Plan possible dans un devoir :

I. L’énoncé

  • Phono-graphologique.
  • Syntaxique
  • Sémantique

II. L’énonciation

  • Relations entre actants (traces)
  • Les différents types de discours
  • La modalité (seulement si première personne) : verbes, adverbes, adjectifs etc.

 

L’approche du texte

A. La première question à se poser concerne le genre et l’intention du texte. Pour ce dernier point, se reporter aux fonctions de Jakobson.

Il faut tenter pour cela de définir la tonalité du passage : réaliste, fantastique, comique, épique etc. Le texte a vocation de produire un effet. De là, on peut s’attaquer au problème du type de texte que l’on a entre les mains : quel est l’architexte ?

B.Qui parle ? Qui voit ? Quand ? A qui ? De quoi ? Et surtout : comment ? Avec quelles intentions perlocutoires ?

12 Décembre 1997

S’interroger sur les éléments du texte qui peuvent se contredire peut être une approche intéressante.

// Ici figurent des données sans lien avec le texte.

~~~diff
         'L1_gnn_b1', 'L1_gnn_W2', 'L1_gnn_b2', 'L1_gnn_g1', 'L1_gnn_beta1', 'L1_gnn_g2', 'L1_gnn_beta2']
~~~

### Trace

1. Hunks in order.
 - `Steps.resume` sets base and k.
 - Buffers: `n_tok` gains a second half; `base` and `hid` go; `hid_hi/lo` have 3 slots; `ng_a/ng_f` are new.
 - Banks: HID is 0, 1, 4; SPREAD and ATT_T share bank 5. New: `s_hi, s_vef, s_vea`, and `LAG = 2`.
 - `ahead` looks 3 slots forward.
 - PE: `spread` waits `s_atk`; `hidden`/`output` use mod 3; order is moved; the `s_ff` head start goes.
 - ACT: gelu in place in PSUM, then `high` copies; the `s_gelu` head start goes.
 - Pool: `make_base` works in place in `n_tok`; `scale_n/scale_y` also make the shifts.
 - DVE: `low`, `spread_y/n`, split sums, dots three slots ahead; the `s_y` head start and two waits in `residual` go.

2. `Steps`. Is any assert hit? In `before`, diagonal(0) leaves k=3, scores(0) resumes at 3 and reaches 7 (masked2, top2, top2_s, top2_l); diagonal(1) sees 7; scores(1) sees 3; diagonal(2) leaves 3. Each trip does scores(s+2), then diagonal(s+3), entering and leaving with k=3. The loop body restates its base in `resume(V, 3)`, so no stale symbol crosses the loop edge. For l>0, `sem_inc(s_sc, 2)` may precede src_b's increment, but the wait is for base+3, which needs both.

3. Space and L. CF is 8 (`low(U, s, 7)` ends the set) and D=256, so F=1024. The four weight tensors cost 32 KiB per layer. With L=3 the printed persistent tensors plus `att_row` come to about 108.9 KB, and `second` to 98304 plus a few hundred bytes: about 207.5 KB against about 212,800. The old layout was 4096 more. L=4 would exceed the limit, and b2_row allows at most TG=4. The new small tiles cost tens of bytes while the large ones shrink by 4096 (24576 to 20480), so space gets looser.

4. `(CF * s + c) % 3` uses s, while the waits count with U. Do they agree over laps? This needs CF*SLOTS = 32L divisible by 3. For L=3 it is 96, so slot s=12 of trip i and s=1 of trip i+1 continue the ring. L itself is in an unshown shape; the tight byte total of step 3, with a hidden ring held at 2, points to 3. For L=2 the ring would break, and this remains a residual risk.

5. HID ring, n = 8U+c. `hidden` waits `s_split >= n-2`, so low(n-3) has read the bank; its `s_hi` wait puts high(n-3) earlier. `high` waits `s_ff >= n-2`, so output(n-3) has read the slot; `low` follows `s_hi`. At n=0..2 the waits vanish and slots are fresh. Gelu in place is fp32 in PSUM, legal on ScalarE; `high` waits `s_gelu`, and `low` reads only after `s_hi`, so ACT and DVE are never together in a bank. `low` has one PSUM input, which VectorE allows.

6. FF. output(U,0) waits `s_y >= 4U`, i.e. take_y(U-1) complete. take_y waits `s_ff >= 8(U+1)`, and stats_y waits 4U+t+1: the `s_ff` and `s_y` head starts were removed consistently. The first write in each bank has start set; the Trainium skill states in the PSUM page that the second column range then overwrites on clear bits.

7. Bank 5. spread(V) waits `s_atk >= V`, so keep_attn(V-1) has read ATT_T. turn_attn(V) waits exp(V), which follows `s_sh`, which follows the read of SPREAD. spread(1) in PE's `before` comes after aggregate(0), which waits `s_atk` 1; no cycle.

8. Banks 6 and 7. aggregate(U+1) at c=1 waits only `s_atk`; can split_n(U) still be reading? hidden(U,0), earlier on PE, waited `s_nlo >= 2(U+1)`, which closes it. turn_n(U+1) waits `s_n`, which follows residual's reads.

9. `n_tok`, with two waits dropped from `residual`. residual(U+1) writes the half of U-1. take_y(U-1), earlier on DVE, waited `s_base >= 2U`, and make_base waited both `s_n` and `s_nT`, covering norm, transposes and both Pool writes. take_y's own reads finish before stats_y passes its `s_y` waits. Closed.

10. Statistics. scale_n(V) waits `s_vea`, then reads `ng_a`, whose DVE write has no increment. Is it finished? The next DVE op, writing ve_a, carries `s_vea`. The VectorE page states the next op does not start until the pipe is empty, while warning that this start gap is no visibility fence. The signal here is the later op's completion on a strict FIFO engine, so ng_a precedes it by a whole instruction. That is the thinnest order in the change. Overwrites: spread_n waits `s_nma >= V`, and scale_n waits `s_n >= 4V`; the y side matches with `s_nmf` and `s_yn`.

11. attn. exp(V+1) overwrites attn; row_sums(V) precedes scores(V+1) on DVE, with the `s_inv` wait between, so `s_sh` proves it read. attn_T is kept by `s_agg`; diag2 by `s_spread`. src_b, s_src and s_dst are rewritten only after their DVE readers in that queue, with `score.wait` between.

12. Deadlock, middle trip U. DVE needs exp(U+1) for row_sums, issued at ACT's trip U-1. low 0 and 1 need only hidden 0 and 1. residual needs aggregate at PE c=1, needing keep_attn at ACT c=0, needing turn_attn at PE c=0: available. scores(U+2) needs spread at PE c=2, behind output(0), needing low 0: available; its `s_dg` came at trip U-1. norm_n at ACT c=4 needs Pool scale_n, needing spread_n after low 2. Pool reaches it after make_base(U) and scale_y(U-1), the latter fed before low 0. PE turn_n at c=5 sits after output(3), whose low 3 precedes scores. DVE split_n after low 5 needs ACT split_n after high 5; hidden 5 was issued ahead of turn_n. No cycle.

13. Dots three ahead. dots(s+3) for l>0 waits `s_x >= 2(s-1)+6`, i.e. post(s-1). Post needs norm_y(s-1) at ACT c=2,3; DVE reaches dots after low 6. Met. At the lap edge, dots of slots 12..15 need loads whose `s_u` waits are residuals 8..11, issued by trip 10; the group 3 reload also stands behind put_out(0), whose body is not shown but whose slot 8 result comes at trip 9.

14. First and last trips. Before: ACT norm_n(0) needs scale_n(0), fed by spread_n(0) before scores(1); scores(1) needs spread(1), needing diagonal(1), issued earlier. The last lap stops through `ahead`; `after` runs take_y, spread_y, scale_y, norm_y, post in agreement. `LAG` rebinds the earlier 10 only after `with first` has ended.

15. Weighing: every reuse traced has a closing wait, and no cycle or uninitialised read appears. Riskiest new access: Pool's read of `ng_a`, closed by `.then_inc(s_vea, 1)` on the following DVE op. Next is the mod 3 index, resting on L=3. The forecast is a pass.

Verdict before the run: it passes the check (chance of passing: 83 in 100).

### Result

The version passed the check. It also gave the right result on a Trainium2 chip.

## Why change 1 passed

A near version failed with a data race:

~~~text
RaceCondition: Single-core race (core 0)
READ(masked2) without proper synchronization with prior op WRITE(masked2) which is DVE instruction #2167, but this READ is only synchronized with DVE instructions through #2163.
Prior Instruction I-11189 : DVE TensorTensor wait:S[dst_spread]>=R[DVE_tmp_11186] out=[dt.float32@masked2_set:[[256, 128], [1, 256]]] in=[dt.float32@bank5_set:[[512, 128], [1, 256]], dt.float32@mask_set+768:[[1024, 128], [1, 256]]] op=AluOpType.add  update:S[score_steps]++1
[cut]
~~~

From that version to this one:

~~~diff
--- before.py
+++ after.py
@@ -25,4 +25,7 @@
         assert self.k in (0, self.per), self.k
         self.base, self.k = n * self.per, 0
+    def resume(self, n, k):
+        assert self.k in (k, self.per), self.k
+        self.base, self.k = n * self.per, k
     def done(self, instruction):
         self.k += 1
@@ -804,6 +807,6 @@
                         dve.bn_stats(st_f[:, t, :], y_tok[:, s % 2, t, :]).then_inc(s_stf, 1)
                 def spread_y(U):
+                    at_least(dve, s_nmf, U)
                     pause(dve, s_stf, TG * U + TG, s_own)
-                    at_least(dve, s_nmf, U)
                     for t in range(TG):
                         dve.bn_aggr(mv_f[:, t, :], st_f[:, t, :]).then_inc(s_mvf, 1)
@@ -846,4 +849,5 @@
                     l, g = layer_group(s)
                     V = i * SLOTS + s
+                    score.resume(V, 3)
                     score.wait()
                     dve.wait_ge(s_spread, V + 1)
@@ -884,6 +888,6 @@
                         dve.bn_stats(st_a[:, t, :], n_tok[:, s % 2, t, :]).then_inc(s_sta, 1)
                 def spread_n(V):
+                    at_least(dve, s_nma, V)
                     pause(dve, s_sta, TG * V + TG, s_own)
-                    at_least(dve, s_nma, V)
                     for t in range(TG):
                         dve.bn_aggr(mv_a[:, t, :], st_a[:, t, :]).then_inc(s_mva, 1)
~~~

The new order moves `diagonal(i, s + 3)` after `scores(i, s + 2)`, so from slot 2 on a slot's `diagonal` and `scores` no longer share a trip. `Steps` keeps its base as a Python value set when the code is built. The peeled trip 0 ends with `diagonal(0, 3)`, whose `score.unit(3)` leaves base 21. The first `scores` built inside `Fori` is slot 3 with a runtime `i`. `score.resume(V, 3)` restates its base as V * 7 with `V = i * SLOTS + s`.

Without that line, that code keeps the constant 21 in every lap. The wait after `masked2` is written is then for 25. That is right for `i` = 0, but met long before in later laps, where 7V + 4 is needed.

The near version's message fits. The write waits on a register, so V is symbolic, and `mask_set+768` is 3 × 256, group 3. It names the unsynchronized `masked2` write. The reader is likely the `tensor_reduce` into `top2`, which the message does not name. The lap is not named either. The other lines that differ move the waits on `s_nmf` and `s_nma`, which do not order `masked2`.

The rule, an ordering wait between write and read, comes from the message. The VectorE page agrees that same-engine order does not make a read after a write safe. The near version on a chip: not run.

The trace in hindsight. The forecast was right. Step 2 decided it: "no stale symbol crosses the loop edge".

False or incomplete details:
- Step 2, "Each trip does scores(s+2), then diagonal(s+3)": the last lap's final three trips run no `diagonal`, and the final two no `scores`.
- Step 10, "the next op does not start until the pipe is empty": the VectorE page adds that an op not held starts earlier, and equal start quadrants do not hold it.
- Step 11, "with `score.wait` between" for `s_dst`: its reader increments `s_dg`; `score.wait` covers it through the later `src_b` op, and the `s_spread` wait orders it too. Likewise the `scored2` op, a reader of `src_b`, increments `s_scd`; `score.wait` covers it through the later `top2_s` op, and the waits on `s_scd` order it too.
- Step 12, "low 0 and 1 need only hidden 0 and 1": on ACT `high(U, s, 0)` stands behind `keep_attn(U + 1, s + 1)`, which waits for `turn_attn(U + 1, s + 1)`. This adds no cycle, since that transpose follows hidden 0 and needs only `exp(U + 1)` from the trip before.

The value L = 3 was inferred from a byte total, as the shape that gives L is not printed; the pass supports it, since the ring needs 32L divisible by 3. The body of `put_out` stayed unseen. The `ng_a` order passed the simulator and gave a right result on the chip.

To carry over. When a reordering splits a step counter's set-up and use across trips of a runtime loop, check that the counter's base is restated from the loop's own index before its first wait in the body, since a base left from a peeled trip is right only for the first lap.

On peut éventuellement s’intéresser aussi sur le processus de la lecture.

Lors de la rédaction, il est important de faire apparaître les titres, littéraires ou linguistiques. Deux démarches d’analyses sont possibles :

Du Bellay, Les antiquités de Rome, 1558.

Contient une description générale de la grandeur et comme une déploration de sa ruine.

Dans quelle intention

Pourquoi

Sous quelle forme

Tonalité

Quand

Qui parle

A qui

De quoi

1558 : deuxième moitié du XVIe siècle, plein épanouissement de la Renaissance.

A la lecture : diérèse, synérèse. Locuteur absent, aucune marque de l’énonciation, pas de " je ", pas de " maintenant ". Pas de destinataire apparent non plus. Pas de marques de discours : on s’adresse au lecteur dans sa plus grande généralité. Thème connu : gloire et décadence de Rome.

Analyse : poème descriptif à visée argumentative : genre démonstratif, but rhétorique, avec une tendance à l’épidictique (éloge, emphase).

C’est un texte où il faut relever les différents faits d’expression, les répétitions. Dans la poésie, Ronsard est un écrivain qui a beaucoup utilisé l’argumentatif. L’éloge ou le blâme sont les figures qu’il emploie dans sa lyrique amoureuse, mais il se passe des arguments du logos proprement dit.

Faits d’expression : répétitions (anaphore, tautologie : répète le même mot avec le même sens. Polyptote : utilisation de deux mots de la même famille). Emphase. Rimes banales (deux infinitifs du même groupe). Paronomase : presque homophonie. Diaphore. Syllepse.